Um velho negro, rico, escolarizado, conversa com um jovem negro, pobre, analfabeto, em uma esquina do Brasil. Após ouvir atentamente às lamentações socioeconômicas do jovem pobre, o velho rico, conclui: — É, meu bom rapaz, entendo o que você diz. Eu também já fui negro. (Autor não lembrado)
Por Francinaldo Morais*
Não sou o que se poderia chamar de um ranzinza antiamericano-do-norte mas seria desonesto esconder minhas desconfianças das intenções (quase sempre inconfessas) dos “yankees”, principalmente em matéria de política externa. Fundamento as minhas desconfianças nas reiteradas leituras que tenho feito, como professor de História e humanista, interessado pela emancipação humana, de obras clássicas como “O império americano”, do francês Claude Julien, e “As veias abertas da América Latina”, do uruguaio Eduardo Galeano.
Mesmo sabendo desta minha tendência ianquenofóbica, dias após a primeira eleição do afro-americano Barack Obama à presidência da república dos EUA, um amigo e leitor do meu livro “Ecos da Escravidão” (2008) provocou-me sobre o significado desse fato histórico para o Movimento Negro no mundo. Informado, mas sem qualquer garantia de que poderia está certo, disse-lhe que Obama seria um Presidente negro e não um Negro presidente.
Hoje tenho mais segurança para afirmar que a condição étnica negra do indivíduo Barack Obama pouco ou quase nada influi nas decisões do atual Presidente norte-americano. Ser negro, urbano, formado em Direito em Harvard, maior autoridade do país, Nobel da Paz de 2009 e conhecedor das lições do pastor Martim Luther King (1929-1968) não o impediram de ordenar os sobrevoos mortais dos “drones” sobre as populações do Afeganistão, do Iémem, do Iraque, do Paquistão, da Somália, da Líbia e da Síria.
Nestes primeiros dias, de fevereiro de 2015, esse Presidente, com ancestrais no Quênia (África), que chegou a empolgar muitos “brothers” (e até outras etnias) no mundo, traindo o espírito conciliador e pacifista do seu compatriota negro Luther King, tem solicitado autorização ao Congresso Americano para invadir e promover destruições material e humana sobre a população do Irã, considerado pelo Estado norte-americano como parte do “eixo do mal”.
Quais as alegações confessadas do Estado norte-americano, representado por Obama, mas controlado pelas elites empresariais brancas, notadamente as frações industrial e financeira de Wall Street? O capitalismo norte-americano, com sua democracia liberal, vem sendo ameaçado pelo “terrorismo internacional” que mantém estreitas relações com Estados islâmicos. O Estado norte-americano tem o dever de combater e destruir esse terrorismo. Quais as intenções inconfessas dessas mesmas elites?

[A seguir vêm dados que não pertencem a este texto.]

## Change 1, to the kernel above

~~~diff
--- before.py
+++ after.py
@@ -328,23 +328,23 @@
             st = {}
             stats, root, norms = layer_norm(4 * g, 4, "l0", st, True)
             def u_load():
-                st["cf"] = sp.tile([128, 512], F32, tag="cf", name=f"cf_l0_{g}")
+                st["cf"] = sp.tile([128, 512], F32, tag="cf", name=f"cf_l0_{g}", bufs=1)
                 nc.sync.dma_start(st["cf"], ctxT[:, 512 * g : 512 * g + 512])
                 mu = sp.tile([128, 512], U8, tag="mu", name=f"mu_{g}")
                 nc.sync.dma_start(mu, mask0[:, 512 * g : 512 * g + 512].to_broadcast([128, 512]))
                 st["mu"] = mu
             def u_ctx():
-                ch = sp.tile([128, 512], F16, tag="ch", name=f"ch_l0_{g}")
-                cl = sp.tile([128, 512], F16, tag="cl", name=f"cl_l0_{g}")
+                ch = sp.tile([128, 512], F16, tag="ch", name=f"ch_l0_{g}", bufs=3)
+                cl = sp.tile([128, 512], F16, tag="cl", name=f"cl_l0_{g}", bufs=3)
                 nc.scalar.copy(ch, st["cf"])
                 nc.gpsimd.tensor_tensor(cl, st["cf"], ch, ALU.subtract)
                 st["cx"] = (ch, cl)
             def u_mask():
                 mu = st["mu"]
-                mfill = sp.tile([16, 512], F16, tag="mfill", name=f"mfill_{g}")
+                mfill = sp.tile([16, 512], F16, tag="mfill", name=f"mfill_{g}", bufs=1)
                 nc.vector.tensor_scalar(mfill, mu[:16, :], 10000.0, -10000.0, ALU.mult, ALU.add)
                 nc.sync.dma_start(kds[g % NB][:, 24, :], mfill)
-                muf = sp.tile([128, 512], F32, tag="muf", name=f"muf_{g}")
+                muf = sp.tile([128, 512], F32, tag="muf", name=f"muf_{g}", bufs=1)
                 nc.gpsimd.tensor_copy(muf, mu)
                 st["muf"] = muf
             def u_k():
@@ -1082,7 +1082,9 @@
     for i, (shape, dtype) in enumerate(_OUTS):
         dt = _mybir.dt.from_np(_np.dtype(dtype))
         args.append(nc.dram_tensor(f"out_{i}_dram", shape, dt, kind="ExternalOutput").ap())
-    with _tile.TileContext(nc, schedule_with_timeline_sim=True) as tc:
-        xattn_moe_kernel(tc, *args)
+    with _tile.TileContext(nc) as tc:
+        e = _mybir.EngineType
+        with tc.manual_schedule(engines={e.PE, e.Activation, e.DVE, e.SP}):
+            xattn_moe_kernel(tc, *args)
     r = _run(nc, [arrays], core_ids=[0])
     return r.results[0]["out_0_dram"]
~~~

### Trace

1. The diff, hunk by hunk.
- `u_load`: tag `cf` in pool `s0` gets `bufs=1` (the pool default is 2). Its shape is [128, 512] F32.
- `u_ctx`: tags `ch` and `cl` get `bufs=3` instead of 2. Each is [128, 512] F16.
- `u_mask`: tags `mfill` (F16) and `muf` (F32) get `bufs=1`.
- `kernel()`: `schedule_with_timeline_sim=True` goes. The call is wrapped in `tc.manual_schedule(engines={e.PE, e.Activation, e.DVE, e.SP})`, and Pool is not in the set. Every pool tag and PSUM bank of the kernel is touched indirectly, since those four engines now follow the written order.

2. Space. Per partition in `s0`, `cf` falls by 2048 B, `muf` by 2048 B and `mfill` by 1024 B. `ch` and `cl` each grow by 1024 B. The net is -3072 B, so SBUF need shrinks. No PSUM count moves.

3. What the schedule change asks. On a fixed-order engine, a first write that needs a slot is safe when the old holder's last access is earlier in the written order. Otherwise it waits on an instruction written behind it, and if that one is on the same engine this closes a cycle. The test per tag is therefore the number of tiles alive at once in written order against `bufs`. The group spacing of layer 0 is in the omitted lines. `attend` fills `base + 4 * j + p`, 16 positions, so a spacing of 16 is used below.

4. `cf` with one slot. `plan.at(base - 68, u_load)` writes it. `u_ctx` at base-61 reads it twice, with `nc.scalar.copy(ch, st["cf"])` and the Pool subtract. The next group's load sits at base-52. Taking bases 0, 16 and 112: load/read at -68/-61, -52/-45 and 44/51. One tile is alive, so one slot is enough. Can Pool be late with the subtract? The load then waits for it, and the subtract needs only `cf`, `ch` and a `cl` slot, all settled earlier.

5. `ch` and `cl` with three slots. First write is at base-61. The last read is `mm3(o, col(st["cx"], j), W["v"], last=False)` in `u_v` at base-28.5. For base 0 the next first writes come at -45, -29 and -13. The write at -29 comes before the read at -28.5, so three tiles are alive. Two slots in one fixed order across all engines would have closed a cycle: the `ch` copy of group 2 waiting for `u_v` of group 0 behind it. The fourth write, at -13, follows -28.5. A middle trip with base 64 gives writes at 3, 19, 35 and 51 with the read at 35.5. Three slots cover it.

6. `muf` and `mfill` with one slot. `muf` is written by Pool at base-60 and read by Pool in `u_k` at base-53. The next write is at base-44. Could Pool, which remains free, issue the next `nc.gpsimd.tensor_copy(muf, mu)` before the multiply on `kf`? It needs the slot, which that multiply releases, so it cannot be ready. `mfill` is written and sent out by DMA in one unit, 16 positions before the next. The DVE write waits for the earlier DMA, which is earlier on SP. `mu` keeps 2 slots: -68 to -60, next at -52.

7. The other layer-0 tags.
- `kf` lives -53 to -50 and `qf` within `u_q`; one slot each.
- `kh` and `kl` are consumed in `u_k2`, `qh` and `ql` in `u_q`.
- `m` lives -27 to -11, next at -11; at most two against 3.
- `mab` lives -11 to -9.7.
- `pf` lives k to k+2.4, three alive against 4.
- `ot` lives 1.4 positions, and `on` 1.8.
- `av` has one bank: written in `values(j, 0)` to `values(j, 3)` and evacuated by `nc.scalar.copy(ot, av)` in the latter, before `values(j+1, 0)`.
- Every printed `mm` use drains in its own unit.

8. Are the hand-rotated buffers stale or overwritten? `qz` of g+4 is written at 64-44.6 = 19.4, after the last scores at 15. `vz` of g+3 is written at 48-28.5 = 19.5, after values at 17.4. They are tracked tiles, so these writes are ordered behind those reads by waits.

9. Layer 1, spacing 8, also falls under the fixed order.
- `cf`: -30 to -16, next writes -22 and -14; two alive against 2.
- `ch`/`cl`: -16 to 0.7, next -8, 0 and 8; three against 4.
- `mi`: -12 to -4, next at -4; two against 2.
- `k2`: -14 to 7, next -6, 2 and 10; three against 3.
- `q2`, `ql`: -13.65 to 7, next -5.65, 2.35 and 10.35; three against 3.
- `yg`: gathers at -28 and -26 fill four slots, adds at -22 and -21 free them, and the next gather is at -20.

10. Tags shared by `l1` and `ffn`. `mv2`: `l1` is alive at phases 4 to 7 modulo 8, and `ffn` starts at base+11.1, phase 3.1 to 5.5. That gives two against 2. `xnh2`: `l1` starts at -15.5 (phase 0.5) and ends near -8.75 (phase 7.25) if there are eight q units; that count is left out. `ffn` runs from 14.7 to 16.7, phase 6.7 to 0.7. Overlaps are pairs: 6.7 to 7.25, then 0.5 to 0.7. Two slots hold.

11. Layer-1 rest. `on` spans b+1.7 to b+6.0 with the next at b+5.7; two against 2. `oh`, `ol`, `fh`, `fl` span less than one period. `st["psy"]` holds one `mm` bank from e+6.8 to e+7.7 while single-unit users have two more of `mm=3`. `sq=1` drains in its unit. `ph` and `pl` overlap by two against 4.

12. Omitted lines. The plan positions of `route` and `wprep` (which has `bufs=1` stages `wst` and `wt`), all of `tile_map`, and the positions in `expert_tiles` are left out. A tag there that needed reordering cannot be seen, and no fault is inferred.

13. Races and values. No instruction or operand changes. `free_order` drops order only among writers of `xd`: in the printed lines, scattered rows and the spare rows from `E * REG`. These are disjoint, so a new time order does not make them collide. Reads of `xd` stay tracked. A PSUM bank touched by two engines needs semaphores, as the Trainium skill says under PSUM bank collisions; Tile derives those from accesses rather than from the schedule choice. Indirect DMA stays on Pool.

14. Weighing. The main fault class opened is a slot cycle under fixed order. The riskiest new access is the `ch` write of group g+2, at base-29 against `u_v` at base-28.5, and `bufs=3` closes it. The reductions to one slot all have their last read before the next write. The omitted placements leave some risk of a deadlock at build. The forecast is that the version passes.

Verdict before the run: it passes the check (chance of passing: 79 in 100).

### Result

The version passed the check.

Contrariando as lições do filósofo húngaro István Meszáros, que concluem por uma “crise estrutural do capitalismo que compromete irremediavelmente todo o Sistema”, os teóricos liberais afirmam se tratar de “mais uma das superáveis e imanentes crises cíclicas”. Como são os liberais que controlam, para eles uma das formas do Sistema se renovar é através de guerras. Não sendo mais possível uma guerra mundial, incentivam-se conflitos armados localizados. A economia geral cresce “centrifugada” pela economia industrial militar.
Quando o afro-brasileiro Celso Pitta (1946-2009) foi eleito prefeito de São Paulo, em 1996, alguns amigos negros não compreenderam as considerações que fiz quanto às perigosas relações políticas de Pitta com as elites brancas paulistas. Naquele, como neste caso, volto ao velho Marx (Ianni, 1982, p. 95): “um negro é um negro; apenas em determinadas condições, ele se torna escravo”. No caso de Obama, trata-se de um negro livre, na América do Norte, que decidiu voluntariamente pela opressão de outros povos e pelo mau exemplo ao seu próprio grupo étnico ao se tornar prisioneiro voluntário da minoria branca que controla Wall Street.
Como sugerido na epígrafe, um negro é aquele que se autoidentifica e é identificado socialmente como tal, mas sob algumas condições ele pode recusar essa identificação e até impor a outros que também o façam. O que é certamente uma desgraça para a emancipação coletiva pode até proporcionar benefícios para um ou outro indivíduo negro!!
(*) Professor de História, membro do IHGC e acadêmico de Direito.